A friend of Wolf's girlfriend came out and got into his car to fetch the police. Patricia threw her body on the car hood to keep him from moving and broke the windshield with a stick. Later, after she returned home, a police officer arrived with a summons to appear in court. She was ordered to pay damages for the smashed car and slapped with a restraining order forbidding her from contacting Wolf.
Nevertheless, she remained fixated, her rage at his abandonment still vivid. She turned to her art to help herself cope. She created a sculpture for a show put on by a feminist art collective. She called it "The Legend of the Lost Cause." It included a copy of Dante's Inferno, her police report, a photographic image of Wolf superimposed with a hyena face, and a railroad spike going through a flaccid cloth penis. She took her husband and son to the show's opening. "I was so self-absorbed," she recalls. "I failed to realize anyone else's feelings."
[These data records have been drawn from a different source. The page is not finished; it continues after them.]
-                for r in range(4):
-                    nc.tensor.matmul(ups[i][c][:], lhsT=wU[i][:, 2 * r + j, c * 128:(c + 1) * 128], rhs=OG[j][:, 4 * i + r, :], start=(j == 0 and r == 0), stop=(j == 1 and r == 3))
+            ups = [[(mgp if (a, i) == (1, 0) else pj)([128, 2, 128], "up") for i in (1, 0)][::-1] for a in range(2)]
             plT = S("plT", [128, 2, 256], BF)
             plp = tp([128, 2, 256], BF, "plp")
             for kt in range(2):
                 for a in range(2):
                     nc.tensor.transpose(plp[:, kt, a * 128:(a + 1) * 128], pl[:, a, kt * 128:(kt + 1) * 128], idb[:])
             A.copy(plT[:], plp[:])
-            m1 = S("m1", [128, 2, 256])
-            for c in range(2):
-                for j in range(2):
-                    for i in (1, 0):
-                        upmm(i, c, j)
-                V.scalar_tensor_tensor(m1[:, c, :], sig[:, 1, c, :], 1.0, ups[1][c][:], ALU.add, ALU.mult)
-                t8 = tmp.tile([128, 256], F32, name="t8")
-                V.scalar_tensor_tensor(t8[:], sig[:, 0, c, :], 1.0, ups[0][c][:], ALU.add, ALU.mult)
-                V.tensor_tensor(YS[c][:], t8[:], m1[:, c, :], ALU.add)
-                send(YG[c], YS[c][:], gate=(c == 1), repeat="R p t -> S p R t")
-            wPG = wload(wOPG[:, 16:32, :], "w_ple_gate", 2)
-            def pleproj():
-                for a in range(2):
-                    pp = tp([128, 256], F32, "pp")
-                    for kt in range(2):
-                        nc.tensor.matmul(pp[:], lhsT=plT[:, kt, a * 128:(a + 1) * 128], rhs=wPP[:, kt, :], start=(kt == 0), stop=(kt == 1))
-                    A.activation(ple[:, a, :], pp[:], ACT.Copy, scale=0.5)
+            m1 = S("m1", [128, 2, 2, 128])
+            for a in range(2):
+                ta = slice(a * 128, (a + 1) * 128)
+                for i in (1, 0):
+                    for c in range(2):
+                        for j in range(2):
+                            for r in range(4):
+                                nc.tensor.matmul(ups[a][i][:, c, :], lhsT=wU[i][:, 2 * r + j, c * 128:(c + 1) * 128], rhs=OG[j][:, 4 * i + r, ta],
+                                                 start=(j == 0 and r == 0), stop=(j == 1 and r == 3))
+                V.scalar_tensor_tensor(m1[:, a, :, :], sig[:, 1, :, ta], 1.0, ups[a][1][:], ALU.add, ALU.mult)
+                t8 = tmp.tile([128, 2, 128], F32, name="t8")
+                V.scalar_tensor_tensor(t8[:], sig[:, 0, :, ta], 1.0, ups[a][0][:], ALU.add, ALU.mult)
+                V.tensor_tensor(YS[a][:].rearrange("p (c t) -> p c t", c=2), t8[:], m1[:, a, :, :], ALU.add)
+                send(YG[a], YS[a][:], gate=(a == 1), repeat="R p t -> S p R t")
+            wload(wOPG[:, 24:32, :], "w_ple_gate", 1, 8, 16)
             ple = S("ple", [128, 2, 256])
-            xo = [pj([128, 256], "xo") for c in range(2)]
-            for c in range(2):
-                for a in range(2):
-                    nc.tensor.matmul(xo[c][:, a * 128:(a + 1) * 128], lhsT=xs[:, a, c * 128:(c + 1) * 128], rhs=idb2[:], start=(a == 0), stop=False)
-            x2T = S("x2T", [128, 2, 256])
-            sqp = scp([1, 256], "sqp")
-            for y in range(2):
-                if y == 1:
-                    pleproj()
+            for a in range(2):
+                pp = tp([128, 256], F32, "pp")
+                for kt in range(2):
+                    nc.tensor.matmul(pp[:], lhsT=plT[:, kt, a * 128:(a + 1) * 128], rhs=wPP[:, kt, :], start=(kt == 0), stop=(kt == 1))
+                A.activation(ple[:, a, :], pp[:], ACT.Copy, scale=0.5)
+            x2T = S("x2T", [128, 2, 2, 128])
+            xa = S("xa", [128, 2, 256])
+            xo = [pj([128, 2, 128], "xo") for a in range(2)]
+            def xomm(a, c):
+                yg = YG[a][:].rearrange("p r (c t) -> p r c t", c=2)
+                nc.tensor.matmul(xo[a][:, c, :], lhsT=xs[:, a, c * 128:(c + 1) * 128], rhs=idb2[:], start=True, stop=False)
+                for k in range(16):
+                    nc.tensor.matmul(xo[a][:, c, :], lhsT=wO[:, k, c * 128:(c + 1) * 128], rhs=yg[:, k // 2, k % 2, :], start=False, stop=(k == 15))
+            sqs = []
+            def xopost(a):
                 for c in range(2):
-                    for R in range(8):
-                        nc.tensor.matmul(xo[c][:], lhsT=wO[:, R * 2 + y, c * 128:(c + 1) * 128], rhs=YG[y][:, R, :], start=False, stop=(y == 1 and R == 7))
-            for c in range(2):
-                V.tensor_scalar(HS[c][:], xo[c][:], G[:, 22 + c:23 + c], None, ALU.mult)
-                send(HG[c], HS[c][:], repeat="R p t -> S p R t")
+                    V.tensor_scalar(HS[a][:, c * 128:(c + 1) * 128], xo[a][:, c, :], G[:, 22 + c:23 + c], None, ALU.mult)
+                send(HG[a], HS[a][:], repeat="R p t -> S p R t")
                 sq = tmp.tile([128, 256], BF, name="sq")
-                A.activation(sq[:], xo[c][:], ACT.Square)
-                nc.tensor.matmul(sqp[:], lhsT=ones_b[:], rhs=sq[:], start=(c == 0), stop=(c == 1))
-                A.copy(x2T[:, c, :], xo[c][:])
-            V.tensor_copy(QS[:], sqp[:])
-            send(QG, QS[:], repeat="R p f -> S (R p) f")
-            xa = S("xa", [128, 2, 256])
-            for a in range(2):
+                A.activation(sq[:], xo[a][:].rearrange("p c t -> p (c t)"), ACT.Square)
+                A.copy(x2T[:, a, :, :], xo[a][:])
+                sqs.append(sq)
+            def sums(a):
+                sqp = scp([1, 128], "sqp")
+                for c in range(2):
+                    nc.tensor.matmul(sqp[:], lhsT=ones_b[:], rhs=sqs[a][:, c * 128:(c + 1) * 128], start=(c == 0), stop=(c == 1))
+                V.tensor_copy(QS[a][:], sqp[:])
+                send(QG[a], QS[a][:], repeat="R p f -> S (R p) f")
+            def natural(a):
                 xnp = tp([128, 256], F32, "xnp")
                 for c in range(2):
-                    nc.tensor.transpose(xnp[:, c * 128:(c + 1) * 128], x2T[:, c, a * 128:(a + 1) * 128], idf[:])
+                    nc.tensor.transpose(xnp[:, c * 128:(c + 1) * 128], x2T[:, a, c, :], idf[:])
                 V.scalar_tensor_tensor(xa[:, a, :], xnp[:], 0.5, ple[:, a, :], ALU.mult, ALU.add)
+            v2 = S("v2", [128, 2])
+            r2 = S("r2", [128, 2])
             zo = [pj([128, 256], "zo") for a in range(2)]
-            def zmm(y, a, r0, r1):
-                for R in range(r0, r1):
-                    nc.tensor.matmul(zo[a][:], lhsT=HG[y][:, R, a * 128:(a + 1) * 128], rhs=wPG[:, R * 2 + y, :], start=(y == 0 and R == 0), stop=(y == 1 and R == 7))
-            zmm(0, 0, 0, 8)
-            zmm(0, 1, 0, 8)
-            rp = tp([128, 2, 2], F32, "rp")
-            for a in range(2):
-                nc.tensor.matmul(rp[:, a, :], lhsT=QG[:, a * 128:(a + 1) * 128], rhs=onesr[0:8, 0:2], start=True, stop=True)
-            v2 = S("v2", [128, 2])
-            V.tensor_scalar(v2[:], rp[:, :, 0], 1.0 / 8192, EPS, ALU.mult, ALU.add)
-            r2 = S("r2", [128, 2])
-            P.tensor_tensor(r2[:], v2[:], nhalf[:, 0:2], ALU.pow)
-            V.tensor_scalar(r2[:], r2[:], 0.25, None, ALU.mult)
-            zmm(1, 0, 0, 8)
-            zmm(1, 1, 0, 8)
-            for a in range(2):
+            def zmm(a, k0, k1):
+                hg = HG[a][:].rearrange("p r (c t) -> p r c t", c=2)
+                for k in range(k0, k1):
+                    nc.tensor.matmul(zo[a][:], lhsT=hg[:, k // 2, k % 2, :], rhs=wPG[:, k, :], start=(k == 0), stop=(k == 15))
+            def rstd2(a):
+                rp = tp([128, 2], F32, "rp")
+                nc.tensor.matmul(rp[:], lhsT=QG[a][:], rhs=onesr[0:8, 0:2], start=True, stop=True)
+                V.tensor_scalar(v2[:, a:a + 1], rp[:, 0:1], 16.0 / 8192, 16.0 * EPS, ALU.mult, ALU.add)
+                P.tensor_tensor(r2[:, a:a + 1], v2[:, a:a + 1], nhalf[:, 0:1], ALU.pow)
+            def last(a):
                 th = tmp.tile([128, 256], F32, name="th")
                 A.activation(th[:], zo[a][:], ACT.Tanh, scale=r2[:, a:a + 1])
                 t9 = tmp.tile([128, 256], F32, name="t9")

Most people suffer romantic obsession at some point, although usually to a lesser degree—When is he going to call? The sculpture and Patricia's pride in it underscore the obliviousness that can come over men or women who go too far, becoming stalkers. "These people appear to give little thought to their impact on the other," says forensic psychologist J. Reid Meloy. "You can see the narcissism. They are dismissive or surprised when they're asked if they thought about the other person. In the most extreme cases, I hear these people say: 'I don't care what he thinks! I'm going to have a relationship with him anyway.'"
One reason it's hard for the romantically obsessed to recognize that they've crossed a line is that romantic pursuit lies on a continuum. At one end are courtship initiatives, with the risks, pleasures, and privileges of being the aspiring lover who takes the lead. At the other end is criminal stalking, which can ruin lives.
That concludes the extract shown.